Er war bereit mit diesen Menschen Zeit zu verbringen. Er erinnerte sie daran, dass sie auch zum Volk Gottes gehörten. Er gab ihnen eine Chance, ihr eigenes Leben zu überdenken.

Jesus sah es als seinen göttlichen Auftrag an, sich gerade um die Menschen zu kümmern, die in der religiösen Gesellschaft Außenseiter waren, und die man lieber mied. Gerade sie wollte er zu Gott zurückrufen.

Die Zöllner waren berufsbedingt Kompromisse mit der heidnischen Besatzungsmacht eingegangen. Das konnte leicht dazu führen, dass sie sich Gewohnheiten aneigneten, die nach dem jüdischen Gesetz bzw. nach Gottes Geboten verkehrt waren.

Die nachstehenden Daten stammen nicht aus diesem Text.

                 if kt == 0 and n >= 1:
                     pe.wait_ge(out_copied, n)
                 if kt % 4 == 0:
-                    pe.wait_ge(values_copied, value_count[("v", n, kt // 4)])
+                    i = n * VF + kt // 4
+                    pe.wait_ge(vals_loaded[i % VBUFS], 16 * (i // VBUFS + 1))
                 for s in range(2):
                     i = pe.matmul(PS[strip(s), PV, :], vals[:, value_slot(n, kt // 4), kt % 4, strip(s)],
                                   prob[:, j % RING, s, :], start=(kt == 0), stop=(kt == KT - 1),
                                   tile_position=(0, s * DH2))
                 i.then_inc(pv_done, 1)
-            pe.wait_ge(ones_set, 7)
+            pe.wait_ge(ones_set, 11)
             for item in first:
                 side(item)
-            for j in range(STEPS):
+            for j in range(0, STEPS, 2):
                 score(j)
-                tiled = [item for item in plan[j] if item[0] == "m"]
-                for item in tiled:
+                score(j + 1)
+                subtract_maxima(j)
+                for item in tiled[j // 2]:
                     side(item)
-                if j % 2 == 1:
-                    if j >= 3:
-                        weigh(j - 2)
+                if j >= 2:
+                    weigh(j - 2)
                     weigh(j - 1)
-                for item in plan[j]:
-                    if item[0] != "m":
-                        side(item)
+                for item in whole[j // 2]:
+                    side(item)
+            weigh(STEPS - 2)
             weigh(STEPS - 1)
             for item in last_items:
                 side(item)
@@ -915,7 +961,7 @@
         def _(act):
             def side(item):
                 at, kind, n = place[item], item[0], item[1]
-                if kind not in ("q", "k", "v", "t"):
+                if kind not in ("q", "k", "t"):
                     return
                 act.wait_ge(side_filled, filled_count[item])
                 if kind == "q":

Schon seit frühester Zeit wurde Matthäus der Zöllner, der Jünger Jesu als der Verfasser des Matthäusevangeliums angesehen. Er schrieb das erste Buch im Neuen Testament, wodurch auch wir vieles über Jesus erfahren können, was wir sonst vielleicht gar nie wissen könnten.

Jesus hatte sich in das Leben dieses Mannes investiert und ihn im Glauben unterwiesen. Dieser Einsatz Jesu hat sich gelohnt, denn Matthäus seinerseits sollte viele Menschen lehren und durch seine Aufzeichnungen auf Jesus hinweisen.